> _What to work on_: Below are some records; state how many of their lines contain the word "return", and add nothing.

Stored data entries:
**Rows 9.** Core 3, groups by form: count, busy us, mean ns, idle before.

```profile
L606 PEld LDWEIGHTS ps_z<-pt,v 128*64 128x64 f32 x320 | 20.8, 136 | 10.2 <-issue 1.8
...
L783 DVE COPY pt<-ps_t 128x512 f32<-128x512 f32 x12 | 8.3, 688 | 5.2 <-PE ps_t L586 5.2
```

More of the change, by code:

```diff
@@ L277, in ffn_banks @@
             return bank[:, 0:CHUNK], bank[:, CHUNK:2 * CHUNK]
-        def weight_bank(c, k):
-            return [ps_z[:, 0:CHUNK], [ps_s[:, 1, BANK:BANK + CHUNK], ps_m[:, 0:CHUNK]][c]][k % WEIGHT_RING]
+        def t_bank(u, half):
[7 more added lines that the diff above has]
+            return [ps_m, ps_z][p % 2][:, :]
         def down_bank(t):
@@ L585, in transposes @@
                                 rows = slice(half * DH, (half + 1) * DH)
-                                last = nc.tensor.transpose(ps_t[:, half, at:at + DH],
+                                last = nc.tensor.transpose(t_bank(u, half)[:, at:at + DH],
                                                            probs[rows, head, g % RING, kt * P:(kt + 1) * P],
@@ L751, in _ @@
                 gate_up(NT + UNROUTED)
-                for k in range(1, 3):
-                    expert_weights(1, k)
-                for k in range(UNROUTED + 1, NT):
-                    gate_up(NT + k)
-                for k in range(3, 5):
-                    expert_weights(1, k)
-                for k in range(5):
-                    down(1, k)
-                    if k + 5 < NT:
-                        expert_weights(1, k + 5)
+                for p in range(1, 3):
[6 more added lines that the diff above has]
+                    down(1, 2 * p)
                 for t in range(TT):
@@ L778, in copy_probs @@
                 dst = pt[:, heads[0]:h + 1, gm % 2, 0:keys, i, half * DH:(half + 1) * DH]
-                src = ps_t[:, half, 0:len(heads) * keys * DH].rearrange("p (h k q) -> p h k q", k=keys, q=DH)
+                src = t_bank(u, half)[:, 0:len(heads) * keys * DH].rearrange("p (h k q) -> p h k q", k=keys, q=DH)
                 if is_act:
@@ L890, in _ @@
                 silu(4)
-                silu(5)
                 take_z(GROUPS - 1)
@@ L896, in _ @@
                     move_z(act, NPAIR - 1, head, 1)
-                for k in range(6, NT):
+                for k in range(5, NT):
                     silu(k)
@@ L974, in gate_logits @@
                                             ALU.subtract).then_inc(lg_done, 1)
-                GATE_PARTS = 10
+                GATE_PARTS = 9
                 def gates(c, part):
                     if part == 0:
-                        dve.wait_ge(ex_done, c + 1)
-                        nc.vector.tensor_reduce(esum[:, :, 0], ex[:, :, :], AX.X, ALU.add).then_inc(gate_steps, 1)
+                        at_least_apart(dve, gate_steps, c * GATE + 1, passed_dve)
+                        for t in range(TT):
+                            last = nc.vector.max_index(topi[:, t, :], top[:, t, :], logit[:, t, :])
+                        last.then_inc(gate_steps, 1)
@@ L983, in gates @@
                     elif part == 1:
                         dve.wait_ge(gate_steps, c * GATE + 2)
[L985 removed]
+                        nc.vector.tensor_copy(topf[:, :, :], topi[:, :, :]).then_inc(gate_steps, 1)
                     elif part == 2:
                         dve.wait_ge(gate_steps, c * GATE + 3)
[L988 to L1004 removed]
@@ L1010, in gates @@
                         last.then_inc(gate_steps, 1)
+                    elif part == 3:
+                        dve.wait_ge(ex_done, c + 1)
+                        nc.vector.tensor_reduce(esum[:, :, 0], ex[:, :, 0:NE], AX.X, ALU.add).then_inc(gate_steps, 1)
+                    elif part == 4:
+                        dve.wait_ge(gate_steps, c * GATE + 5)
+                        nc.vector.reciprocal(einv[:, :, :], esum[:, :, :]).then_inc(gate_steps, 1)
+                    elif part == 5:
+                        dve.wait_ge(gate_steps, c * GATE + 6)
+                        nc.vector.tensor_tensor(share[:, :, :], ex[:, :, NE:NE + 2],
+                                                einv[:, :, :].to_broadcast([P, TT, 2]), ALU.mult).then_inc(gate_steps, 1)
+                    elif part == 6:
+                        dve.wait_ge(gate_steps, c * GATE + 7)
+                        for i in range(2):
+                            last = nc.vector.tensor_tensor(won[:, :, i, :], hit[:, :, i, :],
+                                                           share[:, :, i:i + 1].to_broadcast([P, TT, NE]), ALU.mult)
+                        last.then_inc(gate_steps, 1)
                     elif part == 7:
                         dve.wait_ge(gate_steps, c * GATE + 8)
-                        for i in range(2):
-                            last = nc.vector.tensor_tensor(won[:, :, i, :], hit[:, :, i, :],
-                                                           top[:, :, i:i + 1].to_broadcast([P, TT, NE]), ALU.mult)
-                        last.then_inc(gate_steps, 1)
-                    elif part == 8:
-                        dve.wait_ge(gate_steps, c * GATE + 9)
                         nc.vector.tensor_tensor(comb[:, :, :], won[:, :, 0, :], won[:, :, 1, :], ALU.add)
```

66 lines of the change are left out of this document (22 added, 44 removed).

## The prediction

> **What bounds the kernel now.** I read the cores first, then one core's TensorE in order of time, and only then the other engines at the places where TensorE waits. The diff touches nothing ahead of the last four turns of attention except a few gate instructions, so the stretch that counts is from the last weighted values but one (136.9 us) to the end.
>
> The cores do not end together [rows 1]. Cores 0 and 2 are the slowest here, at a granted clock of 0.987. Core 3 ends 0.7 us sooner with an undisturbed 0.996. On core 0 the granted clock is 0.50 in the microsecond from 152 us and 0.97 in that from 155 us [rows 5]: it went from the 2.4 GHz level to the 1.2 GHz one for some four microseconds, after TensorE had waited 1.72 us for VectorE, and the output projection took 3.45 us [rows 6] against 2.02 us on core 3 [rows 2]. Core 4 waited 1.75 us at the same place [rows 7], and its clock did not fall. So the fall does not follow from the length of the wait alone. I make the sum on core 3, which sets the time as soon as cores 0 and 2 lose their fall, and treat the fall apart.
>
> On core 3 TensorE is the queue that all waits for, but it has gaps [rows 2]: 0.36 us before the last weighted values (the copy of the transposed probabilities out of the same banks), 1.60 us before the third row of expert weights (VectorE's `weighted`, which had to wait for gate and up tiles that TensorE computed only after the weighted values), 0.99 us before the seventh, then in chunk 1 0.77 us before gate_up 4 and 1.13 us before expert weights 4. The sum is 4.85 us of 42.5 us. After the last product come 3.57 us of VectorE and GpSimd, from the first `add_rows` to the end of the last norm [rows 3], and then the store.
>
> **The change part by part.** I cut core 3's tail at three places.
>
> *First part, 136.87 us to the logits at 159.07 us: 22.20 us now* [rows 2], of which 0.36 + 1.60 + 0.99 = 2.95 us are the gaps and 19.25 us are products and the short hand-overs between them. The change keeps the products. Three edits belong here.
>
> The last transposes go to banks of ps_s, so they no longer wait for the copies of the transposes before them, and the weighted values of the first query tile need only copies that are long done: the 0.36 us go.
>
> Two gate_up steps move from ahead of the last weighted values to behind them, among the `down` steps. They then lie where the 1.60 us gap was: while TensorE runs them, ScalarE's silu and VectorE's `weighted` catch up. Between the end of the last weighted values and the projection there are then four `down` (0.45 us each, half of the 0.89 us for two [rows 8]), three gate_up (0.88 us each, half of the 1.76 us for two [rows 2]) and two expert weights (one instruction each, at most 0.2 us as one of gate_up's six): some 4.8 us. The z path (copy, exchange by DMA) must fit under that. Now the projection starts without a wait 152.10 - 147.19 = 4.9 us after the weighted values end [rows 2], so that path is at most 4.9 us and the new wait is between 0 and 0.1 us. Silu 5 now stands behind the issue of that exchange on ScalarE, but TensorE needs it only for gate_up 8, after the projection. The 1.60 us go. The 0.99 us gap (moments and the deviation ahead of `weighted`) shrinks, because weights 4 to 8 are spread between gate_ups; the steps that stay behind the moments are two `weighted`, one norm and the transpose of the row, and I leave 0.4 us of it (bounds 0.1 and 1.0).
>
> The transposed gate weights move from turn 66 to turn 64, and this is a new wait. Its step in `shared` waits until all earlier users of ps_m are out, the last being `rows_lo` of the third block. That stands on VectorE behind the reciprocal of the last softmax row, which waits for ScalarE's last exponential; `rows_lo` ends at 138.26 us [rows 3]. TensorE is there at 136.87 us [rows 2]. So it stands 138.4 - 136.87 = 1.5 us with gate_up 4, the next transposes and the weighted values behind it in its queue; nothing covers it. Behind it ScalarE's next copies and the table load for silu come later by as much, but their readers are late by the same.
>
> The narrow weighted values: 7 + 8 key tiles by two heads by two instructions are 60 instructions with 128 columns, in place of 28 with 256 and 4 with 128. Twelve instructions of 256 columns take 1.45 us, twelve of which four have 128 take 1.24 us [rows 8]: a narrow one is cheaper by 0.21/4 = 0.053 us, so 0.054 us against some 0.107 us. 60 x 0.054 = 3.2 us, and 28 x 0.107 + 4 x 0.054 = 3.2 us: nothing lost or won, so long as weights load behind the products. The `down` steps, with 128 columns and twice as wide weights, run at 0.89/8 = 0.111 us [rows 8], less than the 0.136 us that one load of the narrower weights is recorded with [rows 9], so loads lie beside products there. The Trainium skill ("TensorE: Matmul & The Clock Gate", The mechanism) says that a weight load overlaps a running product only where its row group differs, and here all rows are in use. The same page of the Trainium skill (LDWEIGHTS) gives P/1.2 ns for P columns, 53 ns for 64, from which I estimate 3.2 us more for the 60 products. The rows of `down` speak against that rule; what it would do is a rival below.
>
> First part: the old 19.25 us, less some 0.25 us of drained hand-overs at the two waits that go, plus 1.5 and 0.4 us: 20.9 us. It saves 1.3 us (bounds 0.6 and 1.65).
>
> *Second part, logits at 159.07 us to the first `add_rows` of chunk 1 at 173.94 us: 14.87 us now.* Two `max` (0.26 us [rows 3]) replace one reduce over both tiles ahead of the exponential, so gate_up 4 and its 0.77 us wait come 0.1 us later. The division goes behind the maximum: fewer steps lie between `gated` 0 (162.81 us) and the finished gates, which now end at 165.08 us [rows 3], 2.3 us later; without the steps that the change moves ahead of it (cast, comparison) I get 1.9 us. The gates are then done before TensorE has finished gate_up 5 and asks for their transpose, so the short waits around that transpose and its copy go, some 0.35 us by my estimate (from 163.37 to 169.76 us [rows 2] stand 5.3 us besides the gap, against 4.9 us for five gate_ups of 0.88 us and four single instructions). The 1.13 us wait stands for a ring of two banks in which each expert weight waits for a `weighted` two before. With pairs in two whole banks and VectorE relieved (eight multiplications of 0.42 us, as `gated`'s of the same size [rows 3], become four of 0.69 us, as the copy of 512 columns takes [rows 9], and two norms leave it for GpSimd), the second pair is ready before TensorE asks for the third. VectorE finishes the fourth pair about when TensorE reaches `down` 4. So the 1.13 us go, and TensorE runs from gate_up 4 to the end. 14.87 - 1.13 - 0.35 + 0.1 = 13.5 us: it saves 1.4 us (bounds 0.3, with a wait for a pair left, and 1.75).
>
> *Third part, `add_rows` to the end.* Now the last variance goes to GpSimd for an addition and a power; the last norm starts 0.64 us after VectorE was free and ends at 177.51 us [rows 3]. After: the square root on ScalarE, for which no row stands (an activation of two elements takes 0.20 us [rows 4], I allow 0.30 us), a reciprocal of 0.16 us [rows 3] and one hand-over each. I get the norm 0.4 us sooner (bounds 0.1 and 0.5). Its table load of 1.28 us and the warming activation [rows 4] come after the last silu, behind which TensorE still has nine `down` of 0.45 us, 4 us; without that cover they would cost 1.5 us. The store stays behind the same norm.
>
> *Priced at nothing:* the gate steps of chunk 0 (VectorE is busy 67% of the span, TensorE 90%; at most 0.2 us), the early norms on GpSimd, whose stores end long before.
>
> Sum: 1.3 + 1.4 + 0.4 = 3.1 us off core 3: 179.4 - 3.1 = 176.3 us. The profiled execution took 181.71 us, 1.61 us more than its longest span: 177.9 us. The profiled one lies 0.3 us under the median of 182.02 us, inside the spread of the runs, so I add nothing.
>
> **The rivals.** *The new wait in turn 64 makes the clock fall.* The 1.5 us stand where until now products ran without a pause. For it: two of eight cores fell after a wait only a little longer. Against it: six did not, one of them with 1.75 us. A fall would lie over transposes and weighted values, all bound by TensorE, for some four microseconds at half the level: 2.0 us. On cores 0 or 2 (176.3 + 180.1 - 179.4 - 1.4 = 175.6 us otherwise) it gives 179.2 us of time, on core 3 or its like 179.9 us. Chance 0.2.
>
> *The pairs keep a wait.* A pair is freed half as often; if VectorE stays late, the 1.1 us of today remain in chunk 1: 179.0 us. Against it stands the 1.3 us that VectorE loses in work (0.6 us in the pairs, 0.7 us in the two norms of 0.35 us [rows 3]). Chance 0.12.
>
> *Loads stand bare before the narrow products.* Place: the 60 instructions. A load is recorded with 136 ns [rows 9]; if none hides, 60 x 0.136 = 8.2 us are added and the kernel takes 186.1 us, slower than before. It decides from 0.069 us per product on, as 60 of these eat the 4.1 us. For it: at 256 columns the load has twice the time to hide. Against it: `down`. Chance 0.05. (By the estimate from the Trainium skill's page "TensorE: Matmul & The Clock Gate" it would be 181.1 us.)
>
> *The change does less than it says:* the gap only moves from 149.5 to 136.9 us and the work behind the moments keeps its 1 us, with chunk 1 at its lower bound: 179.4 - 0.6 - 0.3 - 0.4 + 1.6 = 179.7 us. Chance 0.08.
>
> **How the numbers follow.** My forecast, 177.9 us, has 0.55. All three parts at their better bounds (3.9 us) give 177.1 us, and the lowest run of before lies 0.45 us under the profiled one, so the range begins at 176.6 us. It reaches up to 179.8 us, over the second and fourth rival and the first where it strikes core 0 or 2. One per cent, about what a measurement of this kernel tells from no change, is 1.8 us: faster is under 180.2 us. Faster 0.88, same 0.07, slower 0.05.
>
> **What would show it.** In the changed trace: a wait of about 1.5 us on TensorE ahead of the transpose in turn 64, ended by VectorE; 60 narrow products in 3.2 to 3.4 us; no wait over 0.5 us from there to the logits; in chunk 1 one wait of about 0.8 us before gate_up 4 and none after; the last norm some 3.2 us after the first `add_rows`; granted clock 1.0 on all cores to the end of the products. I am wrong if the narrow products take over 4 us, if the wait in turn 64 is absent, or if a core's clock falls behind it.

> _Response for this exercise_: 3